Di Antara Takbir dan Knalpot: Malam yang Tak Lagi Sama
Pernahkah kamu merasa asing di tengah perayaan?
Malam itu, langit penuh takbir. Sebagian orang merayakan kemenangan batin, sebagian lagi merayakan kebisingan. Di tengah itu, aku pulang- di antara sorak knalpot dan bendera-bendera yang tak ku pahami makna dari adanya benda itu. Sambil berjalan, aku berpikir dan menanyakan apa yang sebenarnya mereka rayakan? Betulkah ini sebuah perayaan? Atau malah pelarian? Entah, mungkin aku tak akan mendapatkan jawabannya.

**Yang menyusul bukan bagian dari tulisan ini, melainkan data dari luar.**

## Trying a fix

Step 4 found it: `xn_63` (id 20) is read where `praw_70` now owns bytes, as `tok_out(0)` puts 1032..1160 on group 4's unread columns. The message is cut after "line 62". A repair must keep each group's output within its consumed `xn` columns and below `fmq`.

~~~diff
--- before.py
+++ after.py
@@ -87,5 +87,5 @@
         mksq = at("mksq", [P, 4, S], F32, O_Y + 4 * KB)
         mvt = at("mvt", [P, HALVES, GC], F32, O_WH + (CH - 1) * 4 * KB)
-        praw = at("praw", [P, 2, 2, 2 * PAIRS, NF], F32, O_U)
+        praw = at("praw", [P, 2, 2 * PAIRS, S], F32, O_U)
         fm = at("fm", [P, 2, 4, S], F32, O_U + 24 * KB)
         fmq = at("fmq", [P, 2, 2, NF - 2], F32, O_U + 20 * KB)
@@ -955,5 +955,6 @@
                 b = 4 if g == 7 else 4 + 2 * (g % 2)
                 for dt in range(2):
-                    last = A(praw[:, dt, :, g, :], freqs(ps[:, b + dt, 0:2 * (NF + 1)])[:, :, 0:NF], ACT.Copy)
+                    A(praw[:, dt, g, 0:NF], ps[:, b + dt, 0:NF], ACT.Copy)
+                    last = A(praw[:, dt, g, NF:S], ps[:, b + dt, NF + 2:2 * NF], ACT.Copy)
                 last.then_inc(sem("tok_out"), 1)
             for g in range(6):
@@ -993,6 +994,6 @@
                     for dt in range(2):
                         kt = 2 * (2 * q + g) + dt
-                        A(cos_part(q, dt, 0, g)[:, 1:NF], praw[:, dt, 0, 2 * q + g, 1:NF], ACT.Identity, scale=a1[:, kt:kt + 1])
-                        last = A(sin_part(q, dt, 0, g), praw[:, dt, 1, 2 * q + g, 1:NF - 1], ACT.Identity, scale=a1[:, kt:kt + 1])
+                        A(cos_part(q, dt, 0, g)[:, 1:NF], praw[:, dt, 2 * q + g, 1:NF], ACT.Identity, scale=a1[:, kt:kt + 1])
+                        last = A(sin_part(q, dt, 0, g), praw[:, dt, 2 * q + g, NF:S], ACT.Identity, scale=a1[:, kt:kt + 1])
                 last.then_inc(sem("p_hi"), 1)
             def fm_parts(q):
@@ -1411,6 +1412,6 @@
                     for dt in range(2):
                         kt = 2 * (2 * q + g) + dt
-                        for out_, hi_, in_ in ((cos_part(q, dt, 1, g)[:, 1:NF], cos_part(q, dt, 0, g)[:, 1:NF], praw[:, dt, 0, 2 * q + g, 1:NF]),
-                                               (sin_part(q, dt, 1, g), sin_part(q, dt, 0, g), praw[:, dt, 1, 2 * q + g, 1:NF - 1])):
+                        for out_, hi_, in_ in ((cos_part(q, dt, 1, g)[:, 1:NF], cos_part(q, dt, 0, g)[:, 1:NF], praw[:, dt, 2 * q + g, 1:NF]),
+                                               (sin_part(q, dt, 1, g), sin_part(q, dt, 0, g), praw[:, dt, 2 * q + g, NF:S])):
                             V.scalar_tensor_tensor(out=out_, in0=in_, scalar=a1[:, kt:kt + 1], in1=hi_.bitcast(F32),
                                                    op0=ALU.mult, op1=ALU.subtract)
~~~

Dulu, ketika aku masih kecil, malam takbiran terasa hangat. Banyak orang berkeliling kampung berjalan kaki, membawa obor, dan mengucapkan tabir bersama-sama. Ada sensasi bahagia yang sederhana saat menontonnya.
Kini, ketika aku menjelang dewasa, aku kesulitan menghadirkan kembali rasa yang sama. Dunia berubah. Manusia berubah. Terlalu cepat.
Dewasa ini, mereka merayakan malam takbiran dengan adu knalpot dan klakson kendaraan. Mereka tidak sedang merayakan takbir, mereka sedang melupakan kekosongan. Mungkin ada banyak alasan kenapa mereka memilih kebisingan untuk mengisi malam yang seharusnya penuh ketenangan. Mungkin itu pelarian. Mungkin itu bentuk protes yang tak tau harus ditujukan ke mana. Atau mungkin, mereka hanya ingin terlihat, didengar, dianggap ada meski dengan cara yang mencemaskan.
Sangat disayangkan jika sebagian besar orang mulai percaya bahwa takbir adalah tentang seberapa keras suara, bukan seberapa dalam makna. Tapi mau gimana lagi? Ketika ruang untuk hening makin hilang, dan suara-suara bising dianggap sebagai simbol kegembiraan, maka perayaan pun bisa berubah menjadi pelampiasan.